I.Failure to Preserve Challenge to the Sufficiency of the Evidence
A party in a civil case must make motions under Fed.R.Civ.P. 50(a) and (b) in order to preserve a challenge to the sufficiency of the evidence in a jury trial. Nitco Holding Corp. v. Boujikian, 491 F.3d 1086, 1089 (9th Cir.2007). The Dam-bros failed to do so in this case, and therefore waived the argument that they should not be liable because they were not individually transferees.
II. The Remedy of Damages for Fraudulent Transfer
Damages are a permissible remedy for fraudulent transfer under federal and Florida law. 11 U.S.C. § 550(a); Fla. Stat. Ann. § 726.108(1)(c)(3); Hansard Constr. Corp. v. Rite Aid of Fla. Inc., 783 So.2d 307, 309 (Fla.Dist.Ct.App.2001).
III. Applicability of Joint and Several Liability for Conspiracy to Make Fraudulent Transfers.
Joint and several liability is appropriate under Florida law against joint tort-feasors acting in concert or through independent acts to produce a single injury. Acadia Partners, L.P. v. Tompkins, 759 So.2d 732, 736 (Fla.Dist.Ct.App.2000). Performing a fraudulent transfer is a tort. Invo Florida, Inc. v. Somerset Venturer, Inc., 751 So.2d 1263, 1265 (Fla.Dist.Ct.App.2000). Because the jury found that the Dambros worked in concert with the other defendants to perform a fraudulent transfer, joint and several liability is an appropriate remedy against them.

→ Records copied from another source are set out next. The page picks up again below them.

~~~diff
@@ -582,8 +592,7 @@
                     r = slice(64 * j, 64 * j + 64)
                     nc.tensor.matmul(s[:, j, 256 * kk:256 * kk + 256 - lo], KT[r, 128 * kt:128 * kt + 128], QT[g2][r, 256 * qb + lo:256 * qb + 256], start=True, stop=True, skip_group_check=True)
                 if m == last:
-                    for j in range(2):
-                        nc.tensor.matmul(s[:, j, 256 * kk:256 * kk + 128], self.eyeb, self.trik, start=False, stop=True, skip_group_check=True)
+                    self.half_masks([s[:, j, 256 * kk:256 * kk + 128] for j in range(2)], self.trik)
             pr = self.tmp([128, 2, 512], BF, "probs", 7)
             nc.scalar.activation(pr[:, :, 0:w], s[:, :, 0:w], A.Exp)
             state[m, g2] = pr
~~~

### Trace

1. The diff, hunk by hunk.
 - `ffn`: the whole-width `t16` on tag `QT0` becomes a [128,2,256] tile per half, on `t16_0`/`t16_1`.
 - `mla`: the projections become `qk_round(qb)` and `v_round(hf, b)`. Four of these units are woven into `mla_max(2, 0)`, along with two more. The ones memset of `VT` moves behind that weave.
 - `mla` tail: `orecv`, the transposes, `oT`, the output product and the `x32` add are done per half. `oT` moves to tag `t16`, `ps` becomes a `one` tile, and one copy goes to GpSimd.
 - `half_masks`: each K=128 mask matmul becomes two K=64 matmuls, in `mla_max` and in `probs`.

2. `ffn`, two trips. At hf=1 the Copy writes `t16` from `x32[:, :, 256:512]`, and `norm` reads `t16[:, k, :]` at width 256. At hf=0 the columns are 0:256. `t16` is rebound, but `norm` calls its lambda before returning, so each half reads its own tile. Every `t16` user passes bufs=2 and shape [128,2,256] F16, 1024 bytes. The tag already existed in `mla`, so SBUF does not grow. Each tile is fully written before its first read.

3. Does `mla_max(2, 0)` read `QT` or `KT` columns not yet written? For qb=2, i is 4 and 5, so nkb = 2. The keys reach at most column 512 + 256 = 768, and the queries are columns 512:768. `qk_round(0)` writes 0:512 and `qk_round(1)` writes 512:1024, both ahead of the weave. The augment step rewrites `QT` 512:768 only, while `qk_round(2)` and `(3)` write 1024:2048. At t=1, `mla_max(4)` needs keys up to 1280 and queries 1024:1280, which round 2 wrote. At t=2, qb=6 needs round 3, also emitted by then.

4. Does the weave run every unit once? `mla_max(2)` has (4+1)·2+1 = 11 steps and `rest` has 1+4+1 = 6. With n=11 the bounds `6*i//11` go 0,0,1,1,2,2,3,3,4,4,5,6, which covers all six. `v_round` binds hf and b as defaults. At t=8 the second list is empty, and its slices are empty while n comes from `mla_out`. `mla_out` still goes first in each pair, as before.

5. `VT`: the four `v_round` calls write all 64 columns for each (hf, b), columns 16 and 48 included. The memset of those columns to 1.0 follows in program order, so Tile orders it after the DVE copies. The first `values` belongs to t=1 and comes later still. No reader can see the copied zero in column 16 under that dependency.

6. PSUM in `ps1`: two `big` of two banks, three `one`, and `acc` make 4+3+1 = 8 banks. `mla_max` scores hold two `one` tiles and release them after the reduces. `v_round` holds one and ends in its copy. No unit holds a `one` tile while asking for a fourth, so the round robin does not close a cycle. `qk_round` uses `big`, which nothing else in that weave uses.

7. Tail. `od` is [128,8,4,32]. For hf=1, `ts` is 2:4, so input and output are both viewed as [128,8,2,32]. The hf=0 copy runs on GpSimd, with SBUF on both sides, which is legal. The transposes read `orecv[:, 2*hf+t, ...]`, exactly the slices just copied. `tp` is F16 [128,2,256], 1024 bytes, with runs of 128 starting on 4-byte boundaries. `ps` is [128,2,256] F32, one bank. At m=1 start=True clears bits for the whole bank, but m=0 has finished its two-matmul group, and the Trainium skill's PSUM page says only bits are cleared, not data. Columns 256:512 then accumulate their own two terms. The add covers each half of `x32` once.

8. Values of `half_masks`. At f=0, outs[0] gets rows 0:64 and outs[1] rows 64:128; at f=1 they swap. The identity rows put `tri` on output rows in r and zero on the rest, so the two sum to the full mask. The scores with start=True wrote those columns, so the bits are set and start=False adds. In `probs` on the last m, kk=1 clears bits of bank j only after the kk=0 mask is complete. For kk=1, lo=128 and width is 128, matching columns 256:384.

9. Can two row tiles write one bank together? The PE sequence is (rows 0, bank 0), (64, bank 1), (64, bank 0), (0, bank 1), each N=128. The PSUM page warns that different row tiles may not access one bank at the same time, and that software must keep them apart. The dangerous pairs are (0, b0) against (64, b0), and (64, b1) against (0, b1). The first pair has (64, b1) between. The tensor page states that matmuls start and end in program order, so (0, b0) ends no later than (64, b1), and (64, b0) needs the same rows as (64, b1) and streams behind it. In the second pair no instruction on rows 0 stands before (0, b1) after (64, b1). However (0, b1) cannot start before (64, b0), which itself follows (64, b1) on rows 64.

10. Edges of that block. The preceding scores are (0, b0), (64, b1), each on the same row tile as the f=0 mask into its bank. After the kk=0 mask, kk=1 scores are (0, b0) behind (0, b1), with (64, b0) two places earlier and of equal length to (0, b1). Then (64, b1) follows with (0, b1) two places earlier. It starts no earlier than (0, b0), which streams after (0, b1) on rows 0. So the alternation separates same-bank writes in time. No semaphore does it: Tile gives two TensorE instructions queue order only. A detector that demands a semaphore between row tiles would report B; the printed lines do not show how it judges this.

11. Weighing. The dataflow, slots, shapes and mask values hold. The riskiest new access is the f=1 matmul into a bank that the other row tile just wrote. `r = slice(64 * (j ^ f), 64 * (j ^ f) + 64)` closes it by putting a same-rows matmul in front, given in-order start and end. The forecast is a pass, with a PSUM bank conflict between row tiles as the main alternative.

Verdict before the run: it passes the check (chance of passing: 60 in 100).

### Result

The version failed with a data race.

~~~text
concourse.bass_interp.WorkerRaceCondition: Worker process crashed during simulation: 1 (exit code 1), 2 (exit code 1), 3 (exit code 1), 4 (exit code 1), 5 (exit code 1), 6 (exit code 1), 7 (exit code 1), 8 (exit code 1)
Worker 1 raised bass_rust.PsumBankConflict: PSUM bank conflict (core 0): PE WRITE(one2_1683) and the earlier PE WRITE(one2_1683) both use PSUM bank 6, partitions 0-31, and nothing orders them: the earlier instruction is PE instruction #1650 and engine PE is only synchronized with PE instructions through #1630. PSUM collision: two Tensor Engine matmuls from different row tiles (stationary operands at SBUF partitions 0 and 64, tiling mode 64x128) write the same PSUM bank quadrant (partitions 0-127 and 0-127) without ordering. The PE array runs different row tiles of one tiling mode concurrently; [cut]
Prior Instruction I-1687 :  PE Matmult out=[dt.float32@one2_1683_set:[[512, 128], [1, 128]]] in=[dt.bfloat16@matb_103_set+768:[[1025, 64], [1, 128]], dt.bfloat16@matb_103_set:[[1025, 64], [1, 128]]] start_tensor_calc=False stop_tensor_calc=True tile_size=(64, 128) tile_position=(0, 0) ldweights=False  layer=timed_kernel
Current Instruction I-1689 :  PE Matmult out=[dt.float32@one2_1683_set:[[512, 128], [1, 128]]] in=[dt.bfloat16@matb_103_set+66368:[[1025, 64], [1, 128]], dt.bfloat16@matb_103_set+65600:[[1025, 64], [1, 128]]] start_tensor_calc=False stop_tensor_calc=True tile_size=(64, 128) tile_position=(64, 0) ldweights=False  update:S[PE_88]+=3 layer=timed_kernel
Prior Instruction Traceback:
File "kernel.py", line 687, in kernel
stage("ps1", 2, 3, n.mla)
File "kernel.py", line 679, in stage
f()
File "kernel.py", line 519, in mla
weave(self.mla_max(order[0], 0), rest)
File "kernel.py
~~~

IV. Award for Punitive Damages
Issues brought for the first time on appeal are generally not considered by an appellate court. Singleton v. Wulff, 428 U.S. 106, 120, 96 S.Ct. 2868, 49 L.Ed.2d 826 (1976). The Dambros’ failure to object to the jury instructions prevents consideration on appeal of their argument that punitive damages are not available for a fraudulent transfer. Larez v. Los Angeles, 946 F.2d 630, 639, 648 (9th Cir.1991); Hammer v. Gross, 932 F.2d 842, 847 (9th Cir.1991) (en banc).
The Dambros also failed to raise due process concerns at the district court [577]*577level. Even if we were to consider these concerns, however, the Dambros were not prejudiced by the district court’s failure to make a written record of its reasons for accepting the punitive award per Morgan v. Woessner, 997 F.2d 1244, 1255 (9th Cir.1993). Failure to review a punitive award constitutes harmless error if “the jury’s verdict is more probably than not untainted by the error.” Cerrato v. San Francisco Cmty. Coll. Dist., 26 F.3d 968, 974 (9th Cir.1994). The award of punitive damages was not grossly excessive in light of the conduct involved, and the jury’s verdict was more probably than not untainted by the alleged error.
AFFIRMED.
This disposition is not appropriate for publication and is not precedent except as provided by 9th Cir. R. 36-3.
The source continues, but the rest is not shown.